Согласимся, что даже самое предвзятое следствие «по делу» философа — не найдёт здесь следов «человеконенавистничества». Скорее наоборот, мы узнаём в этике Шопенгауэра один из основополагающих хри­стианских нравственных «императивов»: не желай своему ближне­му того, чего не желаешь для себя самого (что, как мы видим, од­но и то же!). Даже милостыня, протянутая нищему, есть как бы подаяние себе самому, всё той же единой воле, воплощённой, од­нако, в укор нам, в нищенское существование. Так что для Шопенгауэра, как и для Достоевского, или — впоследствии — для экзистенциалистов, — поступок оценивается по шкале вечности, ответственностью перед «делегировавшей» нас в краткосрочное перевоплощение в смертную плоть — извечной Волей (для каждо­го в это понятие вкладывается своё личное содержание).

Для Толстого, к примеру, в момент его отречения от Шопенгауэра, предступенью к Вечности стала ступень общественная, с неё он возводит свою иерархию нравственных ценностей. Правда, противоречий тут нет, ведь если свести все системы воедино, то близость обнару­жится в том главном, что с таким художественным совершенст­вом выразил немецкий неверующий «мизантроп»: «...Совесть, это именно лишь из собственного образа действия получающееся и всё интимнее становящееся знакомство с собственным “Я”...» (Православный Бердяев скажет о том же очень похожими словами: «Совесть – это место, где человек встречается с Богом»). И каким трезвым, реалистическим должен быть взгляд того, кто, огромным трудом воздвигнув изумительное по красоте и стройности здание своей этики, в результате с олимпийским спокойствием заявляет: «...Этика поистине самая лёгкая из всех наук; да ничего другого и нельзя ожидать, так как на каждом лежит обязанность самому её построить, самому для каждого данного случая выводить правило из верховного основного положения, коренящегося в его сердце, — ведь немногие имеют досуг и терпение изучать этику в готовой конструкции» (ну, вот, и здесь наша русская «метафизика сердца»!).

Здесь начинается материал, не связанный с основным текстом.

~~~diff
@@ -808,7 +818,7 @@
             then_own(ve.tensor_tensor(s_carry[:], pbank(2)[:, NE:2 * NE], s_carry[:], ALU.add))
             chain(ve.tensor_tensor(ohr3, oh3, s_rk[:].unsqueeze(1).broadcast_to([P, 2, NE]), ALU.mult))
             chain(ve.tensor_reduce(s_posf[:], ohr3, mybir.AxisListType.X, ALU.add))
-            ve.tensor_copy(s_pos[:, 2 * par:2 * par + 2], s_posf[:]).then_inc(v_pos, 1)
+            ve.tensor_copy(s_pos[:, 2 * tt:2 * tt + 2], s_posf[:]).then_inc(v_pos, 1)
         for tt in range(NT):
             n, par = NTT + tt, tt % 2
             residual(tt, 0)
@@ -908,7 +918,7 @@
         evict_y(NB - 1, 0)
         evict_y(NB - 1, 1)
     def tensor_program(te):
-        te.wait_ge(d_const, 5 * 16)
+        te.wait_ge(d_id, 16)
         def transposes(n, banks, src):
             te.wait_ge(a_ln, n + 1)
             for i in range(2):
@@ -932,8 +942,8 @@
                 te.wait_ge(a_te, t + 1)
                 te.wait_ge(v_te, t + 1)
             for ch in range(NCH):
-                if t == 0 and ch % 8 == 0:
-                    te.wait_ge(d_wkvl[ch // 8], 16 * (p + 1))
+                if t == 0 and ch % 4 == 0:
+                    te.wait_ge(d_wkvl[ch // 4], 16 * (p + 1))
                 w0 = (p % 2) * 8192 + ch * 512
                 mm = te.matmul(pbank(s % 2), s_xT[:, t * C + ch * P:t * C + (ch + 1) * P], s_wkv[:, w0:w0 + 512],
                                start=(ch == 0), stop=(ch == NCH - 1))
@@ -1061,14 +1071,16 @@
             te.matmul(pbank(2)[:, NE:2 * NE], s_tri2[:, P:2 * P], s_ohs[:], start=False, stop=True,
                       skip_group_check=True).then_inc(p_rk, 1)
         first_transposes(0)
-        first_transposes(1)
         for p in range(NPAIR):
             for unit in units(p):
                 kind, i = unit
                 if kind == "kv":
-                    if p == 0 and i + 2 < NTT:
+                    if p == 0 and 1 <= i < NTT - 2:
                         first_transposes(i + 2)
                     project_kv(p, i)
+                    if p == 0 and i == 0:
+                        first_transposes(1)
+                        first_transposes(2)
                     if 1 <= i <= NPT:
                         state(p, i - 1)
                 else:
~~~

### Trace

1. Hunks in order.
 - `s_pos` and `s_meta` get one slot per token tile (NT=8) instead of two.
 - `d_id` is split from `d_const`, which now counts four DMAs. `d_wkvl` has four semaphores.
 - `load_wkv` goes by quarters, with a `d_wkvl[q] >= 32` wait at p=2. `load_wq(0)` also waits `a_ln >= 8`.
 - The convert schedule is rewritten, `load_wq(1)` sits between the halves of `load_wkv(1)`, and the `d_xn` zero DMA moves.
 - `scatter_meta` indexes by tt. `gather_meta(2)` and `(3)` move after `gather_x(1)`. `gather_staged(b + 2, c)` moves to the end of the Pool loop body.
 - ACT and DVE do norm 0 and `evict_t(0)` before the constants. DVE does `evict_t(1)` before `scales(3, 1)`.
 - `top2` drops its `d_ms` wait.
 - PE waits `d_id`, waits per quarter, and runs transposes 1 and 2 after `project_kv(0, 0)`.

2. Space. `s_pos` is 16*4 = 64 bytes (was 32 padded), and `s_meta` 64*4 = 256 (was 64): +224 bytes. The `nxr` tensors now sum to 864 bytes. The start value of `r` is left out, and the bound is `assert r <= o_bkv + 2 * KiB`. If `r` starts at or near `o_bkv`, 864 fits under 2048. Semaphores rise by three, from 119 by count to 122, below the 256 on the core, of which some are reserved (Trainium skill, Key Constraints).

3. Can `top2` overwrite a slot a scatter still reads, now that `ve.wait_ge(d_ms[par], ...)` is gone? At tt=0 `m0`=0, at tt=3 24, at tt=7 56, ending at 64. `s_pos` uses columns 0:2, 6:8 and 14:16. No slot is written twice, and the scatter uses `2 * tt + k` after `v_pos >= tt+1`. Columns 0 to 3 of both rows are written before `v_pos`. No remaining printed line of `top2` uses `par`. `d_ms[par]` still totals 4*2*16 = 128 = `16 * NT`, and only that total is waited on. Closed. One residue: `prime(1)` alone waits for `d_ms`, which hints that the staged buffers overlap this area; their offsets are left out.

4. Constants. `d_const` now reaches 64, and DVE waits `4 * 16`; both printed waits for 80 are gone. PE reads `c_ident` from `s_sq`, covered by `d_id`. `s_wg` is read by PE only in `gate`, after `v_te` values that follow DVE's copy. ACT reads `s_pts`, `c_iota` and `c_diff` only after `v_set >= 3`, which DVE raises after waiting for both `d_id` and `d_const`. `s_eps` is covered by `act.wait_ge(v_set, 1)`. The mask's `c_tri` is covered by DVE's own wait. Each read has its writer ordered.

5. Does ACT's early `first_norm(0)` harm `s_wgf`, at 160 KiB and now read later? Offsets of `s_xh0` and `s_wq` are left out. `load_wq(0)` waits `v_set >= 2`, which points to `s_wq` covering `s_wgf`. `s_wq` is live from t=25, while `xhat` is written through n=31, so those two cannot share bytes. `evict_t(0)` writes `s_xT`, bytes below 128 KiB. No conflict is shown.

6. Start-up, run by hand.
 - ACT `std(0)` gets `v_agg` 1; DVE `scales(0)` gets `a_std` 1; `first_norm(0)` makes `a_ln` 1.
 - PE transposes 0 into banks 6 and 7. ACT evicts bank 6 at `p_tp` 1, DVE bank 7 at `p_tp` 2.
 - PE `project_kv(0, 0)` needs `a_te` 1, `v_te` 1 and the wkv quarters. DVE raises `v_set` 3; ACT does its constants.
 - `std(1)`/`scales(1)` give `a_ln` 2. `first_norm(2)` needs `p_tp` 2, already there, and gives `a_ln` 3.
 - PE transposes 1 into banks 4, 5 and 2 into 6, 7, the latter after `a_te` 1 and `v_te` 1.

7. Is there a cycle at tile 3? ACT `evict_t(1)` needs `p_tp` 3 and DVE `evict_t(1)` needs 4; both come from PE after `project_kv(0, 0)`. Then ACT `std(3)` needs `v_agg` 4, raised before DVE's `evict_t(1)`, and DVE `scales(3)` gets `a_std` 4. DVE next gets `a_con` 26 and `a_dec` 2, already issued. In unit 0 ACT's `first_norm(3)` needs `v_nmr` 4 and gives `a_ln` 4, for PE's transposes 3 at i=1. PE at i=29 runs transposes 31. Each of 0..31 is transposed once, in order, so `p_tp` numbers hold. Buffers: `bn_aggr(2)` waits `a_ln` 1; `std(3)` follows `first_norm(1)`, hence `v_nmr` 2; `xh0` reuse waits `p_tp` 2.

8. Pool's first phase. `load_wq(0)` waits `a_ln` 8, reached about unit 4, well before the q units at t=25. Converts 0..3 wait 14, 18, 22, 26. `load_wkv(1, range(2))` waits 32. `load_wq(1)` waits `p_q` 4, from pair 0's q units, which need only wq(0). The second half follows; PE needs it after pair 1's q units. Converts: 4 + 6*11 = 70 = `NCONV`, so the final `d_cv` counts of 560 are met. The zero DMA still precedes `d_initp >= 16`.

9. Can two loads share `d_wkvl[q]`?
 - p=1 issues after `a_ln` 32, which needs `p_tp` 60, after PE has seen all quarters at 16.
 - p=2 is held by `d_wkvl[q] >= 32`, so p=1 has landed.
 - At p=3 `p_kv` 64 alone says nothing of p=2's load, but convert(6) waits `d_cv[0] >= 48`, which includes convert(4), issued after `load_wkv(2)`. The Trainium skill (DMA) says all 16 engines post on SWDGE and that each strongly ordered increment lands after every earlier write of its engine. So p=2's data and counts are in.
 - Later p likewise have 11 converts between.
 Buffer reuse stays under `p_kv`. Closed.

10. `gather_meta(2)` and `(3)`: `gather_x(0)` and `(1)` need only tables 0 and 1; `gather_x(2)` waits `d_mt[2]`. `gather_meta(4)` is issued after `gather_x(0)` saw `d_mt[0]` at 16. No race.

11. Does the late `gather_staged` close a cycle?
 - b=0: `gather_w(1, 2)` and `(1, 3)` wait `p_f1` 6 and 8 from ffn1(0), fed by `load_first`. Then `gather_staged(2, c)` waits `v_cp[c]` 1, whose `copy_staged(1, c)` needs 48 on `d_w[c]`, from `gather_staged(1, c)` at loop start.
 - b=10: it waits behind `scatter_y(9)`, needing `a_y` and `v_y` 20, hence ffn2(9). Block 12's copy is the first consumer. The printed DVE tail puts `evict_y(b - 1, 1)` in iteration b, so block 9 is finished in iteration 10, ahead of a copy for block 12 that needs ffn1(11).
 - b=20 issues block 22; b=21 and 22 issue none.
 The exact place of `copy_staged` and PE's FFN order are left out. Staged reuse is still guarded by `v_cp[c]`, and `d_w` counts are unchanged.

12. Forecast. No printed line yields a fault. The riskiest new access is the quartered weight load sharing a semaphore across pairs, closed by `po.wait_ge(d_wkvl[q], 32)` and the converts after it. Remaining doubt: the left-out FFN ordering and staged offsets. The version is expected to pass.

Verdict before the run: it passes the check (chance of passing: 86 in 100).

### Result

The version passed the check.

Может быть, в силу такого объяснения Шопенгауэр сам парадоксальным образом оказался в странной роли человека, возведшего весьма удобную и крепкую «готовую конструкцию», в которой однако почему-то не решился жить, а человечество по природе своей, увы, слишком испорчено и строптиво, чтобы заселить так и оставшиеся пустыми приготовленные философом светлые и просторные комнаты сострадания, справедливости, человеколюбия... В итоге Шопенгауэр посягнул занести руку на святая святых его собственного учения: на Волю, призвав к её отрицанию. Ибо она — источник бесконечных страданий. Так он пришёл к аскетизму и самоотречению, в которых увидел нравственное совершенствова­ние и перерождение человека. Освободившийся в «точке кипе­ния» от всех догм и авторитетов, он всё-таки последовал авторитетному мнению, восприняв урок Сенеки, обращённый к Не­рону и Луцилию: довольствуйся малым!..

 

 

*   *   *

Окинем взглядом список произведений, которые являлись излюбленным чтением философа, как сообщает его биограф Гвиннер: «105-е письмо Сенеки, начало сочинения Гоббса “О гражданине”, “Principe” Макиавелли, обращения Полония к Лаэрту в “Гамлете”, “Правила” Грациана, французские моралисты, Шинстон, Клингер. В течение всей жизни Шопенгауэр с чрезвычайным сочувст­вием относился к великим поэтам всех времён и народов; чаще всего он читал Шекспира и Гёте, затем Кальдерона и Байрона; особенно же восхищался байроновским “Каином”... Из лириков после Петрарки ставил особенно высоко Бёрнса и Бюргера, при­чём последнему по непосредственности и силе лиризма готов был отвести место тотчас же после Гёте... относился с уважением и к Шиллеру». Считал чрезмерно дидактичным Данте, высоко ценил пластику и архитектуру древнего мира. Живопись меньше зани­мала его. Россини был любимым его композитором, и он с удо­вольствием посещал оперу в Италии.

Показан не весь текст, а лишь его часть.